NPJ digital medicine2025-04-10PubMed
Total: 80.0Innovation: 8Impact: 8Rigor: 8Citation: 8

Summary

A multimodal fusion deep learning model (MMF-PH) trained on 2,451 right-heart-catheterized patients, with prospective (n=477) and external validation, outperformed standard echocardiography in specificity and negative predictive value for pulmonary hypertension screening.

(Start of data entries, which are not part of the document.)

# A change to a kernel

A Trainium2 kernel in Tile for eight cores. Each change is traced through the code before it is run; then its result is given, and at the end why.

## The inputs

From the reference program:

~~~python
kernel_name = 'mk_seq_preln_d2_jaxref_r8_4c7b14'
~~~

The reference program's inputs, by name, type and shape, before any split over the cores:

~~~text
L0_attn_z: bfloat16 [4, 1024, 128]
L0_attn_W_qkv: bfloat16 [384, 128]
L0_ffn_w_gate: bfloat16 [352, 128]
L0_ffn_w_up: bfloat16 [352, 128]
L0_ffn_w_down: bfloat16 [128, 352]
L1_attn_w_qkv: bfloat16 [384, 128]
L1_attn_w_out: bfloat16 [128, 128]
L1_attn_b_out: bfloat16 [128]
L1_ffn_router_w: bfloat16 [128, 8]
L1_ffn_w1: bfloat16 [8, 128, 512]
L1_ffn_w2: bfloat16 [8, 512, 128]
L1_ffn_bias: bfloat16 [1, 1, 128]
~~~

An ablation study confirmed the necessity of each module, and performance was robust across subgroups.

Key Findings

  • MMF-PH outperformed standard TTE in specificity and negative predictive value across multiple test datasets.
  • Training on 2,451 RHC-confirmed cases with prospective (n=477) and external validation supports generalizability.
  • Ablation analysis demonstrated each model module contributes meaningfully to performance.
  • Performance remained robust across diverse patient subgroups, enhancing clinical reliability.

Clinical Implications

Adoption of MMF-PH could reduce false positives, prioritize referrals for right heart catheterization, and enable earlier PH detection, especially in resource-constrained settings by augmenting TTE with AI decision support.

Why It Matters

It demonstrates externally validated diagnostic superiority over TTE for PH, a condition with high morbidity and delayed diagnosis, offering a scalable tool that could triage invasive catheterization and accelerate treatment.

Limitations

  • Abstract lacks granular metrics (e.g., AUROC, sensitivity) and detailed modality composition.
  • Model interpretability and performance in non-participating centers require further evaluation.

Future Directions

Head-to-head implementation studies assessing clinical workflows, downstream RHC utilization, and outcomes; calibration/interpretability work; multinational validations and regulatory pathways.

Study Information

Study Type
Cohort
Research Domain
Diagnosis
Evidence Level
II - Diagnostic model development with prospective and external validation against RHC reference.